Жалобы при поступлении: на снижение зрения, шаткость при ходьбе, головные боли давящего характера в затылочной области (по ВАШ - 52мм), снижение слуха слева, осиплость голоса.
Анамнез заболевания. Считает себя больной около 5 лет, когда появился периодический шум в левом ухе. Затем постепенно стал снижаться слух на левое ухо, появилась шаткость при ходьбе, головокружение. К врачам не обращалась. Ухудшение состояния произошло около 6 месяцев назад, когда усилились головокружение и шаткость при ходьбе, снизилось зрение на оба глаза, появилась осиплость голоса, ухудшился слух на левое ухо. Пациентка обратилась к неврологу по месту жительства и была направлена на МРТ головного мозга с контрастированием, где было выявлено объемное образование левого мосто-мозжечкового угла (47x44x41 мм) с компрессией и дислокацией мозжечка, прилежащее к внутреннему слуховому проходу (Рисунок 17)

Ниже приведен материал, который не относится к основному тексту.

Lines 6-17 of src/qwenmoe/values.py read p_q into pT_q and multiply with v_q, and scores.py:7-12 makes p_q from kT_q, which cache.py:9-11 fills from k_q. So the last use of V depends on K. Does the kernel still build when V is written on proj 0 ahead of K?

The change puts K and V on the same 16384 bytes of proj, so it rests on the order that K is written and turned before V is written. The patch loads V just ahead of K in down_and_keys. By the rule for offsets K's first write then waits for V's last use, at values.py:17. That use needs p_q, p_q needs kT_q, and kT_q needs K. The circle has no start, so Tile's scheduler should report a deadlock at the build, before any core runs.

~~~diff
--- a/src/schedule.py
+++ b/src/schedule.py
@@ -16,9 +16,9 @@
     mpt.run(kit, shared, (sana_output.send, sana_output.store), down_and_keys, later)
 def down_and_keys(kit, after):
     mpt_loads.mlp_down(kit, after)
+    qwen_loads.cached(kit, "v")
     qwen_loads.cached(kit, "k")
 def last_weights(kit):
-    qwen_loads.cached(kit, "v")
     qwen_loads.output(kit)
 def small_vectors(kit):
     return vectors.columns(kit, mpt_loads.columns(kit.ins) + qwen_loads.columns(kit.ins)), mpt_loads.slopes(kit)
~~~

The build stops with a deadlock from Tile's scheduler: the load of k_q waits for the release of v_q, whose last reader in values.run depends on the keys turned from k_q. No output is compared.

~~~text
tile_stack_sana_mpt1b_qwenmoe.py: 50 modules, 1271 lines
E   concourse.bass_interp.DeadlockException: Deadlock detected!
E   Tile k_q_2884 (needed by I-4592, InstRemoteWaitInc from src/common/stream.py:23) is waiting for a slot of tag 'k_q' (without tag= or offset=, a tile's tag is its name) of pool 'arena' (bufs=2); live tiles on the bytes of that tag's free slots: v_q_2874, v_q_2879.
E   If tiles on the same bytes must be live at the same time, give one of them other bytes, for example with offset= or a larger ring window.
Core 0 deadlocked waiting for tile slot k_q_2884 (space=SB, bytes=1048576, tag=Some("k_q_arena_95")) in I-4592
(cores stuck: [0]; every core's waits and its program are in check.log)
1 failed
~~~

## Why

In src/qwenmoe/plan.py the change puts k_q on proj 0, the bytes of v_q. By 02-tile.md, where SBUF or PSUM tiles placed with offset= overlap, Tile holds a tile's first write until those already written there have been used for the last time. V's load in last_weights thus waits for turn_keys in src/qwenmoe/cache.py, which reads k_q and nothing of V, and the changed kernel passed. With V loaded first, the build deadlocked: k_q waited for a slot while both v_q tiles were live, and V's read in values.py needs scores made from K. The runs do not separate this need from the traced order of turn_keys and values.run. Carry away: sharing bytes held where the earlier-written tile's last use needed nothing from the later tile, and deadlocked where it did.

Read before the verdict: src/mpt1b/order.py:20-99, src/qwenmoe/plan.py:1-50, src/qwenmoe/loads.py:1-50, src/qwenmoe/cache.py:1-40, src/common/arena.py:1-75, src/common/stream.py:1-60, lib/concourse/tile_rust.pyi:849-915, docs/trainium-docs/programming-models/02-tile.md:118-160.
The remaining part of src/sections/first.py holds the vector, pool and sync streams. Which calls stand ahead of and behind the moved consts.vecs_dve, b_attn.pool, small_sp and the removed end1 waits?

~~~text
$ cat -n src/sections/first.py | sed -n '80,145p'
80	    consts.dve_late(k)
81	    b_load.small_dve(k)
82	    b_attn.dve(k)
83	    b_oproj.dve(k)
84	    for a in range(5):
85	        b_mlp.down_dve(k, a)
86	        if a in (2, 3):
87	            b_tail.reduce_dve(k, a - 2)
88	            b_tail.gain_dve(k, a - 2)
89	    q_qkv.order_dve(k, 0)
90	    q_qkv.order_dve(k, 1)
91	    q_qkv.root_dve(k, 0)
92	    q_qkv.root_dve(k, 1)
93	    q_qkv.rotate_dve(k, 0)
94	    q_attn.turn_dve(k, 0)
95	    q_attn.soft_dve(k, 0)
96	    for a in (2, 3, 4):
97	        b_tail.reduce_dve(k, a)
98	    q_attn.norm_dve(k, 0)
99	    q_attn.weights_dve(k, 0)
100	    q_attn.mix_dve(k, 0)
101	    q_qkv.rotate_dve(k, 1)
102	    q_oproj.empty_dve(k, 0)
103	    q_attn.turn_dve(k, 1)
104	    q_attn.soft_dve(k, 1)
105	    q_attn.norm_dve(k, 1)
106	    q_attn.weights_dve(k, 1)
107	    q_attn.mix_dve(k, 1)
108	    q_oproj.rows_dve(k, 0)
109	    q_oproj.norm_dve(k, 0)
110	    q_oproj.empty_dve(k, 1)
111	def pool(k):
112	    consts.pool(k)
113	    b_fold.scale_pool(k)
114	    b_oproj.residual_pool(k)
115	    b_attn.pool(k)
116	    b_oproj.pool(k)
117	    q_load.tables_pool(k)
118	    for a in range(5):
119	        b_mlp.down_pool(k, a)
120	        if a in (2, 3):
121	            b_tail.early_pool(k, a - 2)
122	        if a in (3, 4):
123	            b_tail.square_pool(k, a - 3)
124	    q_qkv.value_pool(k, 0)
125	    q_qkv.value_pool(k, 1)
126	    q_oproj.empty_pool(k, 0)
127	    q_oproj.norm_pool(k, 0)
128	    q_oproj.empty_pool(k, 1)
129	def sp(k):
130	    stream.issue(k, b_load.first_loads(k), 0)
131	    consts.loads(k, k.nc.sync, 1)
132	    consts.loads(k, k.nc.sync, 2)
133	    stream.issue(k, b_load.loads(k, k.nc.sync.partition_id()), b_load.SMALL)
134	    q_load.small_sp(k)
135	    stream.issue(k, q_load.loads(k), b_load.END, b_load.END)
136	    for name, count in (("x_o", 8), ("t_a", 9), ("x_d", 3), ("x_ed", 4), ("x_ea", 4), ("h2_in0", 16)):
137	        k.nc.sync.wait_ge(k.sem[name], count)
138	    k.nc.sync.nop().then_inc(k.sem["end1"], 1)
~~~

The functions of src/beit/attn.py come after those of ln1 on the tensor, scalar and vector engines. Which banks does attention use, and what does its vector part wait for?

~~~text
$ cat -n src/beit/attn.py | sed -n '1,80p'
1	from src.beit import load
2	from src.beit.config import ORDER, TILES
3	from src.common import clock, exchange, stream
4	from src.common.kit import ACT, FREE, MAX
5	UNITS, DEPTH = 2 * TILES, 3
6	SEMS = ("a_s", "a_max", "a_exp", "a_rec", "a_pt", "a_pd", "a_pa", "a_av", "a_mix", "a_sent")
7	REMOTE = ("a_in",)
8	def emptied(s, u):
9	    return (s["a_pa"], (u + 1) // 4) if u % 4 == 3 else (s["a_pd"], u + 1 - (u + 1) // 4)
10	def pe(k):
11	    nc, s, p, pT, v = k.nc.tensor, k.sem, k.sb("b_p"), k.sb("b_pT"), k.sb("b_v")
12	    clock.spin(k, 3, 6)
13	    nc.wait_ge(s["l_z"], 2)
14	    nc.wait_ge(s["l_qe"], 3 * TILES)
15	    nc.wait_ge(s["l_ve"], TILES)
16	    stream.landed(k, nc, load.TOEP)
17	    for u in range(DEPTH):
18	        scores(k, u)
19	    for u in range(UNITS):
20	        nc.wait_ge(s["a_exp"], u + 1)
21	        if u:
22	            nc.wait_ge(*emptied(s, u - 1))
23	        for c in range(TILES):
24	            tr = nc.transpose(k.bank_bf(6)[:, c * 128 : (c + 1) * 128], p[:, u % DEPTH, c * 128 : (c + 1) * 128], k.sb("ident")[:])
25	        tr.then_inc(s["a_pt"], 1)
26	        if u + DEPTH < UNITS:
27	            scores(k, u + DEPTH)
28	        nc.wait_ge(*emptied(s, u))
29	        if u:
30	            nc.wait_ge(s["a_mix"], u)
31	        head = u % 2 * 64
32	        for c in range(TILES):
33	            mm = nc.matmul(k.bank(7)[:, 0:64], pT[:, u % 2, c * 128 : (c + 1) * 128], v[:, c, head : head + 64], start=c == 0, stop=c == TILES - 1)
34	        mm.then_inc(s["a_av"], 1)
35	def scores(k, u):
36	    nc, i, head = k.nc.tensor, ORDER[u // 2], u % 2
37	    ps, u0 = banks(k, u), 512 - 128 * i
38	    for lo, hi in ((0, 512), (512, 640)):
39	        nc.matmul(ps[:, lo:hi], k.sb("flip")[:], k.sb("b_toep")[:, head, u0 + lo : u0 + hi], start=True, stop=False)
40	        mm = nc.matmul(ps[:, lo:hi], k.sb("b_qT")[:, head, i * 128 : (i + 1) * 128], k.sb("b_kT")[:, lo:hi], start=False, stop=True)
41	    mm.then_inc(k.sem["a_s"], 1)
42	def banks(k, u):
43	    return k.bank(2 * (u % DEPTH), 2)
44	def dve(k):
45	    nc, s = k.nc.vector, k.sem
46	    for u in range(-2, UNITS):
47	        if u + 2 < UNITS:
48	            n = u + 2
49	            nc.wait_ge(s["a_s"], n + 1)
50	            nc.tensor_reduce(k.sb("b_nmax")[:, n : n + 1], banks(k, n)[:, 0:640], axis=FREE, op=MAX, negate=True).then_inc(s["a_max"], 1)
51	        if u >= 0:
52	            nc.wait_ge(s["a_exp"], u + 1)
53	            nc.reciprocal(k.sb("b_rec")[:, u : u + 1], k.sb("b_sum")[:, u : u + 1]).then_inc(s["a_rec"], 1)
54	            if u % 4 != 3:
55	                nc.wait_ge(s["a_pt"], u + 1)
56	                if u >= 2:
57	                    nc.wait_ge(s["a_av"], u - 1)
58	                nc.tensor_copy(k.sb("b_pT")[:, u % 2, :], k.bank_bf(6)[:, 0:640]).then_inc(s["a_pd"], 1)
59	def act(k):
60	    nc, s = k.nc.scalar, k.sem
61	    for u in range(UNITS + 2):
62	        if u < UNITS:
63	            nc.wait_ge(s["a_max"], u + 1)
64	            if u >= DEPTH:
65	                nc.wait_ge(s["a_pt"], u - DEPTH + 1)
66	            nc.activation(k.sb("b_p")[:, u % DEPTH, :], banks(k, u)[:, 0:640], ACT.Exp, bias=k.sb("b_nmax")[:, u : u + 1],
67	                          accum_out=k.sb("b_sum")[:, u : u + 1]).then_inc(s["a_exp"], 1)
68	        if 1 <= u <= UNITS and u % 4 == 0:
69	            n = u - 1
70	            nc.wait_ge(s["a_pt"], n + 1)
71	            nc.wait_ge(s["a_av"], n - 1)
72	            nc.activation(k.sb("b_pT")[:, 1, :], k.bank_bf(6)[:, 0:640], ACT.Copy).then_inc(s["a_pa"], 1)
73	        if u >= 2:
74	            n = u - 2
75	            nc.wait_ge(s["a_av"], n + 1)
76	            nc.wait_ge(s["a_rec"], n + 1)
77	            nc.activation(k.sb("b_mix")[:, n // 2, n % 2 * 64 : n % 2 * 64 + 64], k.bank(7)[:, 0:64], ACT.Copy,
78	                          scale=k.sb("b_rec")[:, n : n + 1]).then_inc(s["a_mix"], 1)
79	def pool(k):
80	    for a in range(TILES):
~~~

По NIHSS до операции выраженность неврологической симптоматики составила 4 балла, общее функциональное состояние по шкале Карновского соответствовало 70 баллам, по данным МоСА - теста когнитивных нарушений выявлено не было (26 баллов).
Уровень BDNF=1291 пг/мл, GDNF=16 пг/мл, NSE=7,5 нг/мл
Пациентке была проведена операция - субокципитальная парамедианная краниотомия слева, удаление опухоли левого мосто-мозжечкового угла.
Интраоперационно выявлено прорастение опухолью капсулы 5, 7, 8 пар черепно-мозговых нервов. Удаление опухоли субтотальное (III степени по Simpson).
Гистология № 30231/37 - менинготелиальная менингиома.
КТ головного мозга через сутки после операции: состояние после субокципитальной парамедианной краниотомии слева, удаления опухоли левого мосто-мозжечкового угла. КТ - признаки послеоперационных изменений в левой гемисфере мозжечка в виде наличия участка ликворо-кистозных изменений, гиподенсной зоны (очаг ишемии), умеренного отека полушарий мозжечка и головного мозга, правосторонняя девиация 4 желудочка, небольшая компрессия левых отделов стволовых структур и червя мозжечка, внутренняя гидроцефалия.
С 1-5-е сутки пациентка находилась в отделении реанимации и интенсивной терапии, состояние расценивалось как тяжелое. Уровень сознания - оглушение 1-2, дыхание самостоятельное, контакту доступна, однако быстро истощается, ориентирована в месте, времени, собственной личности. В послеоперационном периоде у пациентки отмечалось нарастание неврологического дефицита: зрачки d=s, фотореакция сохранена, парез отводяшего нерва слева, зрение ориентировочно снижено, нистагм горизонтальный разнонаправленный, дисфагия, дисфония, глоточный рефлекс снижен (умеренный бульбарный синдром) - питание через назогастральный зонд, грубый парез лицевого нерва, снижен слух слева, язык по средней линии, легкий гемипарез справа - 4 балла, сухожильные рефлексы d s, оживлены, с-м Тремнера справа, глубокая и поверхностная чувствительность не нарушены, d=s, координаторные пробы выполняет с интенцией и мимопопаданием, больше слева, менингеальные знаки отрицательные.
На 5-тые сутки состояние пациентки расценивалось как средней степени тяжести. Больная была переведена из отделения реанимации и интенсивной терапии в нейрохирургическое отделение. Пациентка предъявляла жалобы на асимметрию лица, нарушение глотания, двоение в глазах, головокружение, слабость в правых конечностях. Интенсивность головной боли по ВАШ составила О мм.